The authors develop RadGraph to overcome specific limitations in previous datasets and schemas. The RadGraph schema defines four types of entities: Anatomy, Observation: Definitely Present, Observation: Uncertain, and Observation: Definitely Absent. Relations among these entities are categorized into three types: Suggestive Of, Located At, and Modify, delivering a balance of simplicity and clinically relevant information coverage. This schema is refined through feedback from board-certified radiologists, ensuring it is both clinically meaningful and annotation-efficient.

The dataset itself is meticulously annotated, and the results are gathered from collaborations between Stanford University, VinBrain, and other institutions. It includes a development dataset derived from the MIMIC-CXR dataset, test datasets from both MIMIC-CXR and CheXpert datasets, and a large inference dataset comprising radiology reports with automatic annotations from the RadGraph Benchmark model.

Performance and Benchmarking

The RadGraph Benchmark model, utilizing advanced deep learning techniques, notably achieves a micro F1 score of 0.82/0.73 for relation extraction tasks on the MIMIC-CXR and CheXpert datasets, respectively. These results affirm the model's capability in extracting clinically significant relations and demonstrate its potential applicability across different institutional datasets. Additionally, inter-radiologist agreement measurements validate the robustness of the schema and annotations, with Cohen's Kappa indicating high agreement, particularly on the MIMIC-CXR subset.

Implications and Future Directions

RadGraph holds substantial promise for advancing NLP applications in the clinical domain, particularly within radiology. The development of such a dataset can propel future research in multi-modal learning, linking structured report data with imaging. This integration promises enhancements in AI-driven diagnostic systems and the automation of clinical documentation processes.

Moreover, the release of the RadGraph dataset under a flexible license supports wide-ranging academic use, potentially catalyzing innovation in medical NLP and computer vision tasks. As AI systems integrate more seamlessly into healthcare, datasets like RadGraph will be instrumental in refining model accuracy and expanding their operational scope.

Ethical Considerations and Limitations

The incorporation of ethical considerations—such as de-identifying patient records following HIPAA standards and acknowledging potential demographic biases—is notable.
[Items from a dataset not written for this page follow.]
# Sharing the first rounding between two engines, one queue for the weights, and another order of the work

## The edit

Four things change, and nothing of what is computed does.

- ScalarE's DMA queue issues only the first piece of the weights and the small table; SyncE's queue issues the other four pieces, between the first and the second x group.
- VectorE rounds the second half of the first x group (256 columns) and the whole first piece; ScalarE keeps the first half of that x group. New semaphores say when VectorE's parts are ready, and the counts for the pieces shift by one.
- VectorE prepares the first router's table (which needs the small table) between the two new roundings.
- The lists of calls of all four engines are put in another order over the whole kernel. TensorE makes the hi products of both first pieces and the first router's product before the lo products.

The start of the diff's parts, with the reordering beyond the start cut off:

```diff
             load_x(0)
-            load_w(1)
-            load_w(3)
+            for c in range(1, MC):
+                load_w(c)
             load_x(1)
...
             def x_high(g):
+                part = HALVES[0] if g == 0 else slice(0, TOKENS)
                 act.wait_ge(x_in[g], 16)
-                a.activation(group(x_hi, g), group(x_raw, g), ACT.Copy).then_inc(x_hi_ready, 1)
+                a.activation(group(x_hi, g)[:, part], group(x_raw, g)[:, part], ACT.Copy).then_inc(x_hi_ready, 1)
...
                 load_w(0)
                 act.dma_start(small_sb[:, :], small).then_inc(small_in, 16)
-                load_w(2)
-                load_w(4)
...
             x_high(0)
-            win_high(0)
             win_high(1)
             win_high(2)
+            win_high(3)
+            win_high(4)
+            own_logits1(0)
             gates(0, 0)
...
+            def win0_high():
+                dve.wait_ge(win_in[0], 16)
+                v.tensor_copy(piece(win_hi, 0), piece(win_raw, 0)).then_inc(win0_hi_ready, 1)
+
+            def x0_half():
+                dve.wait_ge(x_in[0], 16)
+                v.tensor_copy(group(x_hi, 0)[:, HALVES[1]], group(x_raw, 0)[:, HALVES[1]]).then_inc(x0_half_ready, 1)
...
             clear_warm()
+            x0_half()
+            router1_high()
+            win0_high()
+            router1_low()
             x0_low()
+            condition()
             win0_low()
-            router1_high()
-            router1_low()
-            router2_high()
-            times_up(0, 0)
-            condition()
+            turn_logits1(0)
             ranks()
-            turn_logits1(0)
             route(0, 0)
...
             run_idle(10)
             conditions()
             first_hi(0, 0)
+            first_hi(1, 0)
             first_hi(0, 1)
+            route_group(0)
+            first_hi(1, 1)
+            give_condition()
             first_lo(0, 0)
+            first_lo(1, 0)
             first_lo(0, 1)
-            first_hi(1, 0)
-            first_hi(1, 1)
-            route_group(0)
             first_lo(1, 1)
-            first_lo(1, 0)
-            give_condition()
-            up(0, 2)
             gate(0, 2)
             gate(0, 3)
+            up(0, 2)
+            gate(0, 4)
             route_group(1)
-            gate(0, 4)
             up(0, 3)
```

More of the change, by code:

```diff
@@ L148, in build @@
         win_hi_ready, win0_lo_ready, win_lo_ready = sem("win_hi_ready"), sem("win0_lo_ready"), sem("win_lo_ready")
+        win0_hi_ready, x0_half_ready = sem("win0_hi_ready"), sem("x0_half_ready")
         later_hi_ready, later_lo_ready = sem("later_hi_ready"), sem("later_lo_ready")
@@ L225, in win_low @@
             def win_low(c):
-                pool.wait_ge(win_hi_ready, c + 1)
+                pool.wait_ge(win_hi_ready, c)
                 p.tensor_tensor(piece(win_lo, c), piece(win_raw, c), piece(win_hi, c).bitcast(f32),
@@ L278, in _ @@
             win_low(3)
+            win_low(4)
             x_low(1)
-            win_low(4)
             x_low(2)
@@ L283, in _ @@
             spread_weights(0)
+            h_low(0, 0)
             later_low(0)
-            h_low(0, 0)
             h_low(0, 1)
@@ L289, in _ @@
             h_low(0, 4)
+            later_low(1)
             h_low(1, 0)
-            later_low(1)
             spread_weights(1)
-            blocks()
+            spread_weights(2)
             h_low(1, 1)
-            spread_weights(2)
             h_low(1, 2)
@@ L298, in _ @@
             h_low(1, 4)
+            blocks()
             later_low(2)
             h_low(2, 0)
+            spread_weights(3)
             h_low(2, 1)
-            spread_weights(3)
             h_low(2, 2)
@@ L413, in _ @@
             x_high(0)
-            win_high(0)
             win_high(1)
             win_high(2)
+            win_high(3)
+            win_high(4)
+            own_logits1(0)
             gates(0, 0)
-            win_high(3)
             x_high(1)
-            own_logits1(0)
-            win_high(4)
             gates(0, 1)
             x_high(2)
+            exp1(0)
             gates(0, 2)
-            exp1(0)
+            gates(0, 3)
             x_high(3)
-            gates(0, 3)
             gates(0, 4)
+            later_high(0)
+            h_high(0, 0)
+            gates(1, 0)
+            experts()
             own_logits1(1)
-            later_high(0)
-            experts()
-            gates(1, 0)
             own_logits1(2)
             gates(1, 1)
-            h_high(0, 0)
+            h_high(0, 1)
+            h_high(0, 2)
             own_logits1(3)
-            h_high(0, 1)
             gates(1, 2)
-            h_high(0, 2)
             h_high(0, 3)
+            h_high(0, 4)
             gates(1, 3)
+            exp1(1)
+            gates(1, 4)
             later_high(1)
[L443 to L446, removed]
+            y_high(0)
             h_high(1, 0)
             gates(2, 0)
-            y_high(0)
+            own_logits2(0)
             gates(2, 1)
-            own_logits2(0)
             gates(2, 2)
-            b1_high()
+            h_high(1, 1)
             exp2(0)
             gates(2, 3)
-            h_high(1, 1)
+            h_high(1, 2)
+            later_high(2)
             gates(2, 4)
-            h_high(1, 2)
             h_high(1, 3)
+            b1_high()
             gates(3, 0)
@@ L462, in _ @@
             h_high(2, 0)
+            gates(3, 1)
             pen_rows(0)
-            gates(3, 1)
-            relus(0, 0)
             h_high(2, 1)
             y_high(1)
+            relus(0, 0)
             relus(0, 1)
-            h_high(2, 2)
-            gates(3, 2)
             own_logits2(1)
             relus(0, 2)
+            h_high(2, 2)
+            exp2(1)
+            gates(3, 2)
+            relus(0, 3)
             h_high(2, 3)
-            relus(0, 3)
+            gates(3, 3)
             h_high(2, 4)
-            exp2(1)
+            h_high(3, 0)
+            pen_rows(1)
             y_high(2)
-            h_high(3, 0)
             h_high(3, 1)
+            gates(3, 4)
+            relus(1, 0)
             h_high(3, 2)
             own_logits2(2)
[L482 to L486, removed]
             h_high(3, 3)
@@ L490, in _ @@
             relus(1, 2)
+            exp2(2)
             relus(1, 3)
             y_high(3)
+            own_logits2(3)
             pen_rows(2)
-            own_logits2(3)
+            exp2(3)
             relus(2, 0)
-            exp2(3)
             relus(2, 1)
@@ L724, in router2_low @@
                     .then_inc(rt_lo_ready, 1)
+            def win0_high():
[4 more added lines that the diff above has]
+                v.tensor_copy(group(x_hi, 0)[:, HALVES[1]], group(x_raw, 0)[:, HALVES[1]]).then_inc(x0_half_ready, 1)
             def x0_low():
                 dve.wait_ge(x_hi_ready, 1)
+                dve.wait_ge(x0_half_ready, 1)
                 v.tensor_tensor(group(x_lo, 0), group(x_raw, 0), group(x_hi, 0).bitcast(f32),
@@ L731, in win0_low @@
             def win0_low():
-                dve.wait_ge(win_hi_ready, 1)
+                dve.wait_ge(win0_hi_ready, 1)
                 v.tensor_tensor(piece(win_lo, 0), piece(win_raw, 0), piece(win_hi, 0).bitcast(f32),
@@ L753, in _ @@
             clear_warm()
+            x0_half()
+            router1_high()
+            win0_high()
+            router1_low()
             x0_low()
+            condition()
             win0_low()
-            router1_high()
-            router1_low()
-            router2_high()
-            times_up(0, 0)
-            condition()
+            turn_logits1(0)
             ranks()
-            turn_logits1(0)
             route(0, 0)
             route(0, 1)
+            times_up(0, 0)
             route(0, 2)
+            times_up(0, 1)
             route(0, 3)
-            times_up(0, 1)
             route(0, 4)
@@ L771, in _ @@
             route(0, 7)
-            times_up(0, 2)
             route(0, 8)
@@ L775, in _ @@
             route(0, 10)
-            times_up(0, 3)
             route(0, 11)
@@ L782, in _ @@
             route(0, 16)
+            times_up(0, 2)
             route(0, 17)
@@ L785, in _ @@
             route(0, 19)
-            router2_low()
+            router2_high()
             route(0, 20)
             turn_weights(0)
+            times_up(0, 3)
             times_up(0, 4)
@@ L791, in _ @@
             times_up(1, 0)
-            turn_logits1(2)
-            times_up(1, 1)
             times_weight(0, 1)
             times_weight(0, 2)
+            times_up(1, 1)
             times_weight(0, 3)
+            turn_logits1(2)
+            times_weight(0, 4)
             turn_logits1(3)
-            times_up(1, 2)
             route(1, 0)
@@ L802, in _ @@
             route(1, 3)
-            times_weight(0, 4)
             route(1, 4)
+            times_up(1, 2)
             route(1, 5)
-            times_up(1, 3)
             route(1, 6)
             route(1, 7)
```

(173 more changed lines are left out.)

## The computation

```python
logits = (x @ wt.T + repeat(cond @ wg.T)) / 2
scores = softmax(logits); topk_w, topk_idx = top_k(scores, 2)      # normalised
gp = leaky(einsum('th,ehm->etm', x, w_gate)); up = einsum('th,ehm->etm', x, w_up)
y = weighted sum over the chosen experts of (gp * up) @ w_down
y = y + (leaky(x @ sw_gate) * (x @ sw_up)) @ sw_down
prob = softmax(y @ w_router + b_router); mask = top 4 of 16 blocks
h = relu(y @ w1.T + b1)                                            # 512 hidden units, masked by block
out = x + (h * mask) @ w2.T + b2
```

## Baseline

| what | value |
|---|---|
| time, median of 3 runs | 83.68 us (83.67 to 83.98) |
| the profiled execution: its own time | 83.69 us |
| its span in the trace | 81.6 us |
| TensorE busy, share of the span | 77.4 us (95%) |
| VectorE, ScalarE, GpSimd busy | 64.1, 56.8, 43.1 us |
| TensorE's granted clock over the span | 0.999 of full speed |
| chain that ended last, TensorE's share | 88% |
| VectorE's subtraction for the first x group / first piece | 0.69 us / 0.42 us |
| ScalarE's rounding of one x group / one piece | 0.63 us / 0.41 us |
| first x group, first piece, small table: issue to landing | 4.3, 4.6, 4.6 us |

These practices underscore the researchers' awareness of privacy and equity in AI development. However, limitations persist, notably the schema's focus on chest X-rays, potentially limiting generalizability across diverse radiological contexts and patient demographics. Moreover, future iterations may explore augmenting the schema to incorporate richer contextual elements present in the clinical narrative.
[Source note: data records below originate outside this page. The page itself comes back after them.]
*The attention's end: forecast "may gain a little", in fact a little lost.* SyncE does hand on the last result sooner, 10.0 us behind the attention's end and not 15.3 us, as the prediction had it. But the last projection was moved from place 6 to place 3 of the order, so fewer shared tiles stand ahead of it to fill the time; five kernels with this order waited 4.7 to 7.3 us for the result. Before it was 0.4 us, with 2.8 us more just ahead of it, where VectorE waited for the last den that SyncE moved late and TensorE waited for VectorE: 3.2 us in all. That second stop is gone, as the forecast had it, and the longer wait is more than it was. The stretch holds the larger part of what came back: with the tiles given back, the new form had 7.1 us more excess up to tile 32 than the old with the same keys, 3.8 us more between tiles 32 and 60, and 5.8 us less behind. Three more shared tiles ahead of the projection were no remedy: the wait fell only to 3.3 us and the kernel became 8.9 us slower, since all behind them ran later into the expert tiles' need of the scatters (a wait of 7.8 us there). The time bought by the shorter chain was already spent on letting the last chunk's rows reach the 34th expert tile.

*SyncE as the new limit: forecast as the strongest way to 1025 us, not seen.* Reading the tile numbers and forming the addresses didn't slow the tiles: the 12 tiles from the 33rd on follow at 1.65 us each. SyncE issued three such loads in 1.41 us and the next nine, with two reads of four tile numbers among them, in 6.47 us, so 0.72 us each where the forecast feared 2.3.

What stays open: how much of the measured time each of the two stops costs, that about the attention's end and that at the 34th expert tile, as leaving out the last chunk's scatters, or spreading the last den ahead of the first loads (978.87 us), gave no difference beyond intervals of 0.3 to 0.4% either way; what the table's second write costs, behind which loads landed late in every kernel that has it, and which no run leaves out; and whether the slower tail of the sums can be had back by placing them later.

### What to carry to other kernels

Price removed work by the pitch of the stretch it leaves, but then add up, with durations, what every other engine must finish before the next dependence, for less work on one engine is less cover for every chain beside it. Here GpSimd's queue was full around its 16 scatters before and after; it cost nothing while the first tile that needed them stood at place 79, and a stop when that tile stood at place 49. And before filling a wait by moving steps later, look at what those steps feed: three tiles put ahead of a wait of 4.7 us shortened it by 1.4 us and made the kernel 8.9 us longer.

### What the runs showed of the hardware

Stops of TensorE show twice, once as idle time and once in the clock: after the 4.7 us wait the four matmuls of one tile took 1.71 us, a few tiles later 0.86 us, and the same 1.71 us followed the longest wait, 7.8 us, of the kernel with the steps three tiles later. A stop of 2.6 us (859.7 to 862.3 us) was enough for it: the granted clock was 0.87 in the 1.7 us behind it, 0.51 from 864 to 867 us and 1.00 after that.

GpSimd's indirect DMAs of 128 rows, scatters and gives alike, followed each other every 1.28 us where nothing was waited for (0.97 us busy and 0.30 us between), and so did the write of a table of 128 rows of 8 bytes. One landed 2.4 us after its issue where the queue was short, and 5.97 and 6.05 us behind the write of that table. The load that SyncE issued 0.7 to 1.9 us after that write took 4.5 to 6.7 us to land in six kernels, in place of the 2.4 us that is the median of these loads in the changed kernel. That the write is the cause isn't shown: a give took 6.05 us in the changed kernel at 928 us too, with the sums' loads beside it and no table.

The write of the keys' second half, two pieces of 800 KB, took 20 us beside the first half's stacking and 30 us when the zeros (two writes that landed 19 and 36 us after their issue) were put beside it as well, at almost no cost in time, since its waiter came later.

In conclusion, RadGraph significantly contributes to structuring radiological text data and sets a robust foundation for subsequent developments in automated information extraction and multi-modal learning in healthcare. This work represents a crucial step in bridging the gap between unstructured clinical notes and structured data amenable to AI analysis, facilitating more effective and scalable healthcare solutions.